The New Yorker magazine has created quite a buzz with a story by Ryan Lizza entitled “The Obama Memos.” Needless to say, it is a highly-flattering portrait of President Obama and the underlying theme is that—gosh durn—it’s hard to be president.

There article includes lots of behind-the-scenes maneuvering that shows how policy is made in the Obama White House. I love this:  

[The president’s financial advisers] gave him one other crucial piece of advice. The tax cuts passed by George Bush would soon expire. Obama favored extending Bush’s middle-class cuts and ending the upper-income cuts. Tackling the deficit would be impossible otherwise.

But his economic team warned that, given the political climate, the extension of all the Bush tax cuts “could gain serious traction.” Not to worry, his political team insisted. Pelosi would never allow that to occur. We’re “confident that the Speaker would not agree to this becoming law,” Obama was assured.

Lizza's main source for the story is a 57-page, confidential memo that economist Lawrence Summers, who would go on to become the head of the National Economic Council, wrote for the president-elect in December of 2008. It is the Summers memo that has generated so much conversation.

The American Enterprise Institute’s James Pethokoukis has gone through the memo and the result is a blog post that deals with what the Obama team was thinking as it prepared to take office amid a financial crisis.

If you already feel bitter about how the government squanders the hard-earned money you have to send it every April 15, Pethokousis “11 stunning revelations from Larry Summers economics memo” will do nothing to mollify you. Each revelation is followed by the supporting text from the Summers memo. I have to say that stunning is a bit of an understatement. .

The most disheartening point is that the stimulus package—the package that our grandchildren will be paying for—was mostly “about implementing the Obama agenda.”

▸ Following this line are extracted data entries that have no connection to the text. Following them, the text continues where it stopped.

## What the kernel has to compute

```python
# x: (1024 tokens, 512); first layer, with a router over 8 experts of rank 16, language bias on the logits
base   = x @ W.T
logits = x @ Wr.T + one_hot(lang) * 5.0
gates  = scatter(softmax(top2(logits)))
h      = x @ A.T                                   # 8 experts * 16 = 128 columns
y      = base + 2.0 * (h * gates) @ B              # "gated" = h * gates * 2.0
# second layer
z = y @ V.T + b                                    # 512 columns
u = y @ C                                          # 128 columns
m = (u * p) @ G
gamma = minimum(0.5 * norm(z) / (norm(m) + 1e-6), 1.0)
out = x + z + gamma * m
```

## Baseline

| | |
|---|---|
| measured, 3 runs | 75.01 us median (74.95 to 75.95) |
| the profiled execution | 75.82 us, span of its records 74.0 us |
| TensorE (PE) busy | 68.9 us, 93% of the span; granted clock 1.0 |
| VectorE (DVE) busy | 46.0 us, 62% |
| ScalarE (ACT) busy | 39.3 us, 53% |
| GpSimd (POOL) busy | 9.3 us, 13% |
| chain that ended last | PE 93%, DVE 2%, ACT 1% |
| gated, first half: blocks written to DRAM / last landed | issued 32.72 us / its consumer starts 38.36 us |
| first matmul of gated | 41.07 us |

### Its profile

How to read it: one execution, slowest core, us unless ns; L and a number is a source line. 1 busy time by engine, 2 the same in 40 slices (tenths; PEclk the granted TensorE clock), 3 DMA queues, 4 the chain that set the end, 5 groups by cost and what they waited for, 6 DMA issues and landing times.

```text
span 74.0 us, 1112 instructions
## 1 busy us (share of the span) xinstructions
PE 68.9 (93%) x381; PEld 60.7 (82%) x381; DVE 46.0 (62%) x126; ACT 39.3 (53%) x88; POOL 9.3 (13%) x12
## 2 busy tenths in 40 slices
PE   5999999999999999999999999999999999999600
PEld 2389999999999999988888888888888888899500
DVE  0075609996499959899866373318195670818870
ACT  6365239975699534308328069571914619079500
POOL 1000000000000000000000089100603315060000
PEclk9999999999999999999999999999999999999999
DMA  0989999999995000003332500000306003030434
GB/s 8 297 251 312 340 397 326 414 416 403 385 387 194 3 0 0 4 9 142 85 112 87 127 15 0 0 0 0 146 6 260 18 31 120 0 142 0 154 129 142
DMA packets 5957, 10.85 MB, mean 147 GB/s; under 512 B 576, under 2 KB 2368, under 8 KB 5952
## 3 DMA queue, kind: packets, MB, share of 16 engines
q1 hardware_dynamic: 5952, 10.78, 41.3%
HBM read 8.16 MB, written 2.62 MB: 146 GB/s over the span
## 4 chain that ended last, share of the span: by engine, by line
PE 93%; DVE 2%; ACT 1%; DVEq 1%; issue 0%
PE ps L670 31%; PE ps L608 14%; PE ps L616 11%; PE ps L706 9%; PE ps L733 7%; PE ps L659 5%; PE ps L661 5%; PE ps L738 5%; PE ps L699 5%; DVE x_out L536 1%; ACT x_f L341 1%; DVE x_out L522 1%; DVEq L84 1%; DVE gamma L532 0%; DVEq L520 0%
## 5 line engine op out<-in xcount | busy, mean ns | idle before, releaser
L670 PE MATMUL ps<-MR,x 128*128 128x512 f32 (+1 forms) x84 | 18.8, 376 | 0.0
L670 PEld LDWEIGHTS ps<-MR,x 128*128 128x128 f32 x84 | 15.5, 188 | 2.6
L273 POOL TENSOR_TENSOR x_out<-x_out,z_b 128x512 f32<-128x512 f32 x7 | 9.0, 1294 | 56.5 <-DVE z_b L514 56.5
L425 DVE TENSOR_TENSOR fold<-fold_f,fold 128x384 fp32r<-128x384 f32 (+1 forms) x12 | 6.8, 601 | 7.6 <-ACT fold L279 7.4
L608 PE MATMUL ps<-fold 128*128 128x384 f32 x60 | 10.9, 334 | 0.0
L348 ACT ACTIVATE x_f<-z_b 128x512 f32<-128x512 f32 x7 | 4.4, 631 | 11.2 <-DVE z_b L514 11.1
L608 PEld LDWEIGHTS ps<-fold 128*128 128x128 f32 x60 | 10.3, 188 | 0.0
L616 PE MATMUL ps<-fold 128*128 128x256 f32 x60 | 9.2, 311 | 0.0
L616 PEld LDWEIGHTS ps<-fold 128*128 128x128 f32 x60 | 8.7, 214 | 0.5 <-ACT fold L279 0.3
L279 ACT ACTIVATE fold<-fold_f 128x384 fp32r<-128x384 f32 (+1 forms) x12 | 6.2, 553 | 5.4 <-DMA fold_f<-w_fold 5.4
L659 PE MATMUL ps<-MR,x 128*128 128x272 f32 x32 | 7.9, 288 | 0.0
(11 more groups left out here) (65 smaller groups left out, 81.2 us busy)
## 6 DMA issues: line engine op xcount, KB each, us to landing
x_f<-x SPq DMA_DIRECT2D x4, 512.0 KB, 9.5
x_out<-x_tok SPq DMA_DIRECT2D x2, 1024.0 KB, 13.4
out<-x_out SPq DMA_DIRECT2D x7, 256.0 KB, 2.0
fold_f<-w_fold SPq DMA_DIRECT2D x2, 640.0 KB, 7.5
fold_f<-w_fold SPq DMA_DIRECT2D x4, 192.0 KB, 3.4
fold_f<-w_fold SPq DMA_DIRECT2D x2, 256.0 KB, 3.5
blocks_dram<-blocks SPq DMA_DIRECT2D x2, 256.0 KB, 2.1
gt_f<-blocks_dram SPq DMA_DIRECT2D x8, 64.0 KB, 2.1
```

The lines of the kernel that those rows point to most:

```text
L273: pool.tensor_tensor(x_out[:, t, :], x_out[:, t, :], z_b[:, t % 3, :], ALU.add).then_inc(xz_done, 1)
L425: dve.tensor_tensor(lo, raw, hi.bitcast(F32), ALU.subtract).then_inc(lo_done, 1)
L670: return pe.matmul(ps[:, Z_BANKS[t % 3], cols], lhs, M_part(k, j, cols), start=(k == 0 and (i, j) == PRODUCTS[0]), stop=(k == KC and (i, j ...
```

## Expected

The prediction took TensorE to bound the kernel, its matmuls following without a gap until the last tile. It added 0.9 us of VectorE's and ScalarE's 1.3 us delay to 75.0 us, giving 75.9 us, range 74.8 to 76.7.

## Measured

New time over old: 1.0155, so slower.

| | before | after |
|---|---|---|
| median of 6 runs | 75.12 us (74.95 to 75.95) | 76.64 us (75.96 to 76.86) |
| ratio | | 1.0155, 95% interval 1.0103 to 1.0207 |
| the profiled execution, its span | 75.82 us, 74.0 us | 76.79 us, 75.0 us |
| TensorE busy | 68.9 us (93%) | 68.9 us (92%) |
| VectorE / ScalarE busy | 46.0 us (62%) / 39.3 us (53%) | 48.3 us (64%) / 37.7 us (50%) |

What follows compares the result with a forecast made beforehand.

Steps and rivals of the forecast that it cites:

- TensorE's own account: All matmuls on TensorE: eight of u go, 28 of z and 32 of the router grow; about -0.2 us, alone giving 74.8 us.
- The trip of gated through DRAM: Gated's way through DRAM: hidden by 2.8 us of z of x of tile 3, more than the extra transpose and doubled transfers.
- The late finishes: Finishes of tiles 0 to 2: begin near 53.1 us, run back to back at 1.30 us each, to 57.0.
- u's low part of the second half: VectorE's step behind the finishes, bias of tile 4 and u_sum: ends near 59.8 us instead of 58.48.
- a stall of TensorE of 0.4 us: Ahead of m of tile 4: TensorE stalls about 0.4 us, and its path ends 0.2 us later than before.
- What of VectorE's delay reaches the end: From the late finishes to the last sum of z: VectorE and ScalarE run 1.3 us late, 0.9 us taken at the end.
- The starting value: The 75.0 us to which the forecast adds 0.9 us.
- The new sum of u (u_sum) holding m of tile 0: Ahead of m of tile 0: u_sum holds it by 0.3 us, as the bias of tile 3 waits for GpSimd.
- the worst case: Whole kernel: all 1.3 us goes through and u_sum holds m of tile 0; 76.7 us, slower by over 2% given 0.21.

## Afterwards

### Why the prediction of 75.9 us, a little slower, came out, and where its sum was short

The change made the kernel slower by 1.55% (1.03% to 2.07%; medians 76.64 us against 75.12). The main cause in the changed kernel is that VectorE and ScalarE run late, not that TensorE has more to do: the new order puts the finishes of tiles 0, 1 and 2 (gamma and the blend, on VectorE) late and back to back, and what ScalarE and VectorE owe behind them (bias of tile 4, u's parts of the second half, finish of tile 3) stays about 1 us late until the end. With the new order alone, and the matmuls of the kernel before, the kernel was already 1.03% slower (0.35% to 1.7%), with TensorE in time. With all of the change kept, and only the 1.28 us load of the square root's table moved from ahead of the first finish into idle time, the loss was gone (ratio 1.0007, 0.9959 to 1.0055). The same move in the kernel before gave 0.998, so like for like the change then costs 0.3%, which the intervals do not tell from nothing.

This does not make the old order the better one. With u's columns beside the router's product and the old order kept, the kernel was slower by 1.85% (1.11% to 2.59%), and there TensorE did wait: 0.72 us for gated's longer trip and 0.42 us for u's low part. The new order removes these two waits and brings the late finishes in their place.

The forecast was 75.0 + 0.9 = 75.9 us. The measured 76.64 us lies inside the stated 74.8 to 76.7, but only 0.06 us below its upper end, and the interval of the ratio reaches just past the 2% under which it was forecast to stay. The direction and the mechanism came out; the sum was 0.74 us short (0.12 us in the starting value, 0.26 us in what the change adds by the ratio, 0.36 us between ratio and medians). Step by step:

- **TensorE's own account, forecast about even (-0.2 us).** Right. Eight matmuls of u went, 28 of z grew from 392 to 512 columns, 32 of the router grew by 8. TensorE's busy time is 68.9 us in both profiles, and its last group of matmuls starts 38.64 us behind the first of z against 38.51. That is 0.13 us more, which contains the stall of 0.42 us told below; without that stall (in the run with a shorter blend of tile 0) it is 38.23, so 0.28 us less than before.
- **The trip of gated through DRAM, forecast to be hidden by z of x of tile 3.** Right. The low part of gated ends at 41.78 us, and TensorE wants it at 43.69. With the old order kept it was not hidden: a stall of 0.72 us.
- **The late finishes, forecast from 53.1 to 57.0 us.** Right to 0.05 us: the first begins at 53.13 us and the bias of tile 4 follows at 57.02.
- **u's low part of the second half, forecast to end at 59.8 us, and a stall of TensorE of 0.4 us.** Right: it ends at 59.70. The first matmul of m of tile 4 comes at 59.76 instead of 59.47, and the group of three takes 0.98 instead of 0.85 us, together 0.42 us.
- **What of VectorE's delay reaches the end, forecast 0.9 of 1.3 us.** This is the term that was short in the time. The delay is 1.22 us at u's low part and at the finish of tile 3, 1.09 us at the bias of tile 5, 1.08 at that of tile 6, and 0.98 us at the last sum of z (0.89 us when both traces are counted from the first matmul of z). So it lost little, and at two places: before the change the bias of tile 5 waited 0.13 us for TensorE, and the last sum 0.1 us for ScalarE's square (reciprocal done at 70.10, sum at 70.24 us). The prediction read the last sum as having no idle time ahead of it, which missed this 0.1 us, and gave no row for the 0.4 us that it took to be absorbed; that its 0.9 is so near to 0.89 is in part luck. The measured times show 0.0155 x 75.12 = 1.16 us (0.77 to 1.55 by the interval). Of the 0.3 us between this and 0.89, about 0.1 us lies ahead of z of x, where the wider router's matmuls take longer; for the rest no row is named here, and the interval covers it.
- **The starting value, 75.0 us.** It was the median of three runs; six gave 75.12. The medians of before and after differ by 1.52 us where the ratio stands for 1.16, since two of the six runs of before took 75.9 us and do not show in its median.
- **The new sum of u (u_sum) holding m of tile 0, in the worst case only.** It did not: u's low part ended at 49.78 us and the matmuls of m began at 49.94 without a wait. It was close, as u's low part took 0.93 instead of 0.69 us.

Supporting text from the Summers memo:

The short-run economic imperative was to identify as many campaign promises or high priority items that would spend out quickly and be inherently temporary. …  The stimulus package is a key tool for advancing clean energy goals and fulfilling a number of campaign commitments.

Another point: “Obamanomics was pricier than advertised:”

Said Summers:

Your campaign proposals add about $100 billion per year to the deficit largely because rescoring indicates that some of your revenue raisers do not raise as much as the campaign assumed and some of your proposals cost more than the campaign assumed. … Treasury estimates that repealing the tax cuts above $250,000 would raise about $40 billion less than the campaign assumed. … The health plan is about $10 billion more costly than the campaign estimated and the health savings are about $25 billion lower than the campaign estimated.

Oh, and this: “IPAB [the Independent Payment Advisory Board that is a key part of Obamacare] was there from the beginning:”

Summers:

There are two possibilities for making tough decisions on the long-run budget, which could be done either separately or together: creating an executive-branch “health board” (which focuses on one part of the issue) and a Congressionally chartered commission (which could focus more broadly).

I urge you to read Pethokousis’s entire post, since I can only hit the high points.

The Lizza article is a bit like the Jodi Kantor book, "The Obamas," in that, while both authors are fans of the administration, they have both unintentionally presented an unflattering account.